(Collected data entries)
=== Begin Enclosure ===

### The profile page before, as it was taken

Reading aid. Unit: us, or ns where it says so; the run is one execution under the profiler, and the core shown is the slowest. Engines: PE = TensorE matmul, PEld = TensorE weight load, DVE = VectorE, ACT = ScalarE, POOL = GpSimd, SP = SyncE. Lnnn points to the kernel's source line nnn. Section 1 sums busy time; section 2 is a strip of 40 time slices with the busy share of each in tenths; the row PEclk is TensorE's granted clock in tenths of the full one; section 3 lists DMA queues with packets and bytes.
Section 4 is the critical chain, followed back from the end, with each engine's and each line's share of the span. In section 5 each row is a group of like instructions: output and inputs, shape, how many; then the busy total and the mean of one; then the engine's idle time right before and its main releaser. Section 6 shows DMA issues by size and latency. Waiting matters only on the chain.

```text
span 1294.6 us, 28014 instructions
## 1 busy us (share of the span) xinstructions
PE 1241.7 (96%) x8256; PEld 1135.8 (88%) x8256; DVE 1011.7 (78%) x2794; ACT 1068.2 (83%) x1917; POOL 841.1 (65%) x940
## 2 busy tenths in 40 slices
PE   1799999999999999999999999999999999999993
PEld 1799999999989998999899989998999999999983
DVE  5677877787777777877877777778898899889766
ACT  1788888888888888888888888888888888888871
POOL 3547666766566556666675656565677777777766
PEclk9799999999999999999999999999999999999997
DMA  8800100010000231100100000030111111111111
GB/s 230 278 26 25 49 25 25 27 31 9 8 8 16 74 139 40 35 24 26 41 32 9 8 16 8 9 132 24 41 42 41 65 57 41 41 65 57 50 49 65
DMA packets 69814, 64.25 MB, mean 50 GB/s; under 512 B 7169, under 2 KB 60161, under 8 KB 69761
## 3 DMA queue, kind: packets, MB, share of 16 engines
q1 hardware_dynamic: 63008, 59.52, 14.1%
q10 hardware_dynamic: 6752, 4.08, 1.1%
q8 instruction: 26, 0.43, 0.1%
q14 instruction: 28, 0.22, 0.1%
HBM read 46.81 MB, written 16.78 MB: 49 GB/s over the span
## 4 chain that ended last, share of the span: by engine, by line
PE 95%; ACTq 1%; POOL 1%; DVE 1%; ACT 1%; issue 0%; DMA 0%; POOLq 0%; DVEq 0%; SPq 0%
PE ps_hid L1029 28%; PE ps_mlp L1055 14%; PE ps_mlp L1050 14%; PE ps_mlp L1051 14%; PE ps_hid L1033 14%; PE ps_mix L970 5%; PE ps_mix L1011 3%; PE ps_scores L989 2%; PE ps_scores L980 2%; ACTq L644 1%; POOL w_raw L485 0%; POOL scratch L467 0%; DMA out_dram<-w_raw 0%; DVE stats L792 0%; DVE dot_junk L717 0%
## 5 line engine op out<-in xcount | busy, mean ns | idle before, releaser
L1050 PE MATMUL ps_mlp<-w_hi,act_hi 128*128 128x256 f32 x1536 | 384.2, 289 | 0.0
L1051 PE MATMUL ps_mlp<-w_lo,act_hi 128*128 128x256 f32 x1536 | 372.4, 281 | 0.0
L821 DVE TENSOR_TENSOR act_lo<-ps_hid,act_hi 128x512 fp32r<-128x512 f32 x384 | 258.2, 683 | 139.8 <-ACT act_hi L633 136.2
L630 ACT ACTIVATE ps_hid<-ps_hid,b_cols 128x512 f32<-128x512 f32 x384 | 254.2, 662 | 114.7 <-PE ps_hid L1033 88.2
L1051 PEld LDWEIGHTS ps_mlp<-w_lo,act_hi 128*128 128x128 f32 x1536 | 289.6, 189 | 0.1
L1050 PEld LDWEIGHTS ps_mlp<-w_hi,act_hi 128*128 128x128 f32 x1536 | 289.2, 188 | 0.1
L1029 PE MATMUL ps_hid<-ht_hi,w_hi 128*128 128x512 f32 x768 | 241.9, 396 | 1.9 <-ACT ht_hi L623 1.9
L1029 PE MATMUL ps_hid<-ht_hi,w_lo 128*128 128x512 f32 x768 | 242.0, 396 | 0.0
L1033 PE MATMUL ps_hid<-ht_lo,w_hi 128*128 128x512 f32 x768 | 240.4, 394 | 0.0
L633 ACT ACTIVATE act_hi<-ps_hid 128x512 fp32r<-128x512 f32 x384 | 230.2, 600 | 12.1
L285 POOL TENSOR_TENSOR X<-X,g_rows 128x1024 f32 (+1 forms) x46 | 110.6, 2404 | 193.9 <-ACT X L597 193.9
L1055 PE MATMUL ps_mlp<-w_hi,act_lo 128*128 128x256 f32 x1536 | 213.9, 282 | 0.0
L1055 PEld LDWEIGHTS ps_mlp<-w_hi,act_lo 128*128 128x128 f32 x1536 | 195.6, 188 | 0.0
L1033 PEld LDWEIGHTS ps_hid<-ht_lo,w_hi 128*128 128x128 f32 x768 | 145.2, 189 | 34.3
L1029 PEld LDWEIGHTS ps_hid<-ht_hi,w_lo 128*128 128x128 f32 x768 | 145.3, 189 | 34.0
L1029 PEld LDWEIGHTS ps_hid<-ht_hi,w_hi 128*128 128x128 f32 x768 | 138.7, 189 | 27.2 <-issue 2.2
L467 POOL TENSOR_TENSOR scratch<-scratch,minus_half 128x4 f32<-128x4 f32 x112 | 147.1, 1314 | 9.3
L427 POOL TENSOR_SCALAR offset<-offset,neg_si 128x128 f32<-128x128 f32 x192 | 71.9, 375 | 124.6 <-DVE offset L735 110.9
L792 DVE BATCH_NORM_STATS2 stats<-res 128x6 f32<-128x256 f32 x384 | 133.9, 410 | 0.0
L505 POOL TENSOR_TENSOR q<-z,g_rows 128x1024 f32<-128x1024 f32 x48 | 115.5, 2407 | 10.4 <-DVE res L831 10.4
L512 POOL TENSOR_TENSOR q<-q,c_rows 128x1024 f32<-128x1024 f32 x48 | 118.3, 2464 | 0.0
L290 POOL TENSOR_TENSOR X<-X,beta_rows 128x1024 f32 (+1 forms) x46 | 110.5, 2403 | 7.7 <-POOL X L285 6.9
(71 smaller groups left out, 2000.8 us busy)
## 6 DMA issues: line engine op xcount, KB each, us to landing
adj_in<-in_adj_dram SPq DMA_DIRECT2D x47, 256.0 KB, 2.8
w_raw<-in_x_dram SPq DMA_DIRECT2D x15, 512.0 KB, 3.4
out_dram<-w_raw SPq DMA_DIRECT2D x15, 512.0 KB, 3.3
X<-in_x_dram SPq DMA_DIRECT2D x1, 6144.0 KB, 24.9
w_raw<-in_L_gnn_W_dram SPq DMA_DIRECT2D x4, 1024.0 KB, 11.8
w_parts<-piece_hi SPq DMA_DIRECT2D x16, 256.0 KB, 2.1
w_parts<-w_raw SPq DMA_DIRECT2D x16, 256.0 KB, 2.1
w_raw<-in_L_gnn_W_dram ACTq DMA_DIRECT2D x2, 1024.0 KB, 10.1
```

=== End Enclosure ===

:: Task ::
Write down how many lines of the data above contain the string "PEld", and include nothing besides that number.

:: Task result ::
9